### Dataset records:
* * * * * * * * *

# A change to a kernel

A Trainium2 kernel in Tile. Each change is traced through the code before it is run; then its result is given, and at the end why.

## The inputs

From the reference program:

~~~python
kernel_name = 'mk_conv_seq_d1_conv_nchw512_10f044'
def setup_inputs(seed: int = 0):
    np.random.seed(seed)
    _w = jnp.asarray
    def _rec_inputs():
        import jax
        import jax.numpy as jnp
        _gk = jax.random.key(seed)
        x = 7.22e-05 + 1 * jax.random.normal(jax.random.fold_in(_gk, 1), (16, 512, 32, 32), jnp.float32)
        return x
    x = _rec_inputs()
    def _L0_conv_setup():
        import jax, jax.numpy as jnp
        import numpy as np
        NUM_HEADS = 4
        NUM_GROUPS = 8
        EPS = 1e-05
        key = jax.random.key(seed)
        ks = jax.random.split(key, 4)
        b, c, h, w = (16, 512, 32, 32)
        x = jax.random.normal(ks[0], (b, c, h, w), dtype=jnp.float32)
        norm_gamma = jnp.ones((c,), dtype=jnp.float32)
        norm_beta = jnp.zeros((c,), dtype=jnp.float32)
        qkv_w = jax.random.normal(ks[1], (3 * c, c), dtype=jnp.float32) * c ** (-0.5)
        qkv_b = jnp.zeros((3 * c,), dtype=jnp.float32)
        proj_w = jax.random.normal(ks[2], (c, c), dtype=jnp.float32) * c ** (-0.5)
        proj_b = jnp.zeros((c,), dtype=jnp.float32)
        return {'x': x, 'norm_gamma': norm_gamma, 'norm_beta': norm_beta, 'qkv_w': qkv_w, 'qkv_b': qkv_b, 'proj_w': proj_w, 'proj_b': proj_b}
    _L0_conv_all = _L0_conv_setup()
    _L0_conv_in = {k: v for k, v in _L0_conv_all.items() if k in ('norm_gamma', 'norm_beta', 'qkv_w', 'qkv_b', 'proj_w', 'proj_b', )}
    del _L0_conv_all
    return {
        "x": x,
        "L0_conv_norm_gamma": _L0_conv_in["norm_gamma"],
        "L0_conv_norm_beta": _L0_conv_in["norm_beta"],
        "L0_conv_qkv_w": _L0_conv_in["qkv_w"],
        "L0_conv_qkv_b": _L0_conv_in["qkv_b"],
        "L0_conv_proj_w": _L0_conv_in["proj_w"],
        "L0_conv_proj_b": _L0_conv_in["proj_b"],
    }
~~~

* * * * * * * * *

### Exercise objective:
Take the first line of the material above as the start and the line that contains "b, c, h, w = (16, 512, 32, 32)" as the end. Output only that span, every line exactly as it stands.

### Task solution:
# A change to a kernel

A Trainium2 kernel in Tile. Each change is traced through the code before it is run; then its result is given, and at the end why.

## The inputs

From the reference program:

~~~python
kernel_name = 'mk_conv_seq_d1_conv_nchw512_10f044'
def setup_inputs(seed: int = 0):
    np.random.seed(seed)
    _w = jnp.asarray
    def _rec_inputs():
        import jax
        import jax.numpy as jnp
        _gk = jax.random.key(seed)
        x = 7.22e-05 + 1 * jax.random.normal(jax.random.fold_in(_gk, 1), (16, 512, 32, 32), jnp.float32)
        return x
    x = _rec_inputs()
    def _L0_conv_setup():
        import jax, jax.numpy as jnp
        import numpy as np
        NUM_HEADS = 4
        NUM_GROUPS = 8
        EPS = 1e-05
        key = jax.random.key(seed)
        ks = jax.random.split(key, 4)
        b, c, h, w = (16, 512, 32, 32)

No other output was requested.